Coordinated node upgrades since the 2018 mainnet, no contested forks, and a long multi-year Zond development cadence (devnet 2022 -> beta-testnet 2024 -> Testnet V1 2025 -> Testnet V2 2026-03-31), with the network stress-tested at 952 transactions per block (April 2026). The defining high-stakes coordination event (the v1->v2 PoW->PoS + signature migration) is specified but not yet executed, so cadence-under-pressure is partly unproven.

Clear named coordination lead: the QRL Foundation (Die QRL Stiftung), a Swiss non-profit registered in Zug, Switzerland (press datelines 2026-03-31, 2026-04-03), and a confirmed PKI Consortium member tagged PQC ('supporting open-source post-quantum blockchain development'). Strong, transparent leadership for a chain of its size.

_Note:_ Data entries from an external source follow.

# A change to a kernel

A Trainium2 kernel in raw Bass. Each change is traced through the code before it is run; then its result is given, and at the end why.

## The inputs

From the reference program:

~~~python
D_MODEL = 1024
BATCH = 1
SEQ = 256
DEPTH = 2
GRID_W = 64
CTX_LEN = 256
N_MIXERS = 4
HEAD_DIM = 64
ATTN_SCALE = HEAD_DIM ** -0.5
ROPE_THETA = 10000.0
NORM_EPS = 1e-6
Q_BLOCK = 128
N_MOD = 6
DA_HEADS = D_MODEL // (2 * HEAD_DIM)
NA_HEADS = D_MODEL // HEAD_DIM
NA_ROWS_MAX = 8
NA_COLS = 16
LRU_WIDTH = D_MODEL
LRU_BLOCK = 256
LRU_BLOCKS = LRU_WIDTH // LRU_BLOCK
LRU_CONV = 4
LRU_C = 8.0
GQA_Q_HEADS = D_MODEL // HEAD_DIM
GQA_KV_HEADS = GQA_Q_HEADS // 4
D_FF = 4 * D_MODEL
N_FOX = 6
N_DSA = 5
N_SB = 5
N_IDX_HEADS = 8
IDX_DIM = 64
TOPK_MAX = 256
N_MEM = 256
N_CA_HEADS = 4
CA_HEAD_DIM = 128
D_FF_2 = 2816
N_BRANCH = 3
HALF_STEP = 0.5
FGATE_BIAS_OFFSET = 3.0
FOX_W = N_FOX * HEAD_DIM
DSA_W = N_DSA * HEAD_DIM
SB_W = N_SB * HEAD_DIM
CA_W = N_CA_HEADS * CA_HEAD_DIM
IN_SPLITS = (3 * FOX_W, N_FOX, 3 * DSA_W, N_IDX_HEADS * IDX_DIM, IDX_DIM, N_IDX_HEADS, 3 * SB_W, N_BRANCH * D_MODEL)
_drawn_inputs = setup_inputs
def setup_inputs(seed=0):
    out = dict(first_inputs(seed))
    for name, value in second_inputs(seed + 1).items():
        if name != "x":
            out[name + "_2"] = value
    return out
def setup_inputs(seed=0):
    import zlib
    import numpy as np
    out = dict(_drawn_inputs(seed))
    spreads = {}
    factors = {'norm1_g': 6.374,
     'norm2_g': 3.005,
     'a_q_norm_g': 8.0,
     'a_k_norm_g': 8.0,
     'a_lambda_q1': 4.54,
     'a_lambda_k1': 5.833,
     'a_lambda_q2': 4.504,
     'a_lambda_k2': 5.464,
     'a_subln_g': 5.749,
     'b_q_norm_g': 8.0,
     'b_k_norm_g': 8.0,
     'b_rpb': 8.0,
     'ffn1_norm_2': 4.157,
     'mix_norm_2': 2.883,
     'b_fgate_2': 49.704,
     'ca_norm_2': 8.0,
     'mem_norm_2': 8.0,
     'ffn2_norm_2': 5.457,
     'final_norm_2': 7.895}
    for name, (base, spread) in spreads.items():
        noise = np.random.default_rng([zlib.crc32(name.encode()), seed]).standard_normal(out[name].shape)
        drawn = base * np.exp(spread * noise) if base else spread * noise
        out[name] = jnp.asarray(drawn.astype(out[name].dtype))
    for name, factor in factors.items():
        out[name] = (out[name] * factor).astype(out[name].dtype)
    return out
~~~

QRL's entire thesis is proactive PQ defence (PQ from genesis), a positive structural signal, but it has NOT executed a crypto migration under live adversarial pressure - there has been no attack-driven emergency fork. The proactive posture is credited modestly; a true adversarial-coordination test is absent.

No canary, honeypot, rate-limit spending rule, or cryptographic tripwire is documented - and QRL arguably needs none for the forge threat, since its signatures are already PQ-safe. Scored 0 per rubric (no mechanism documented), with the note that the dimension is less relevant to a PQ-native chain.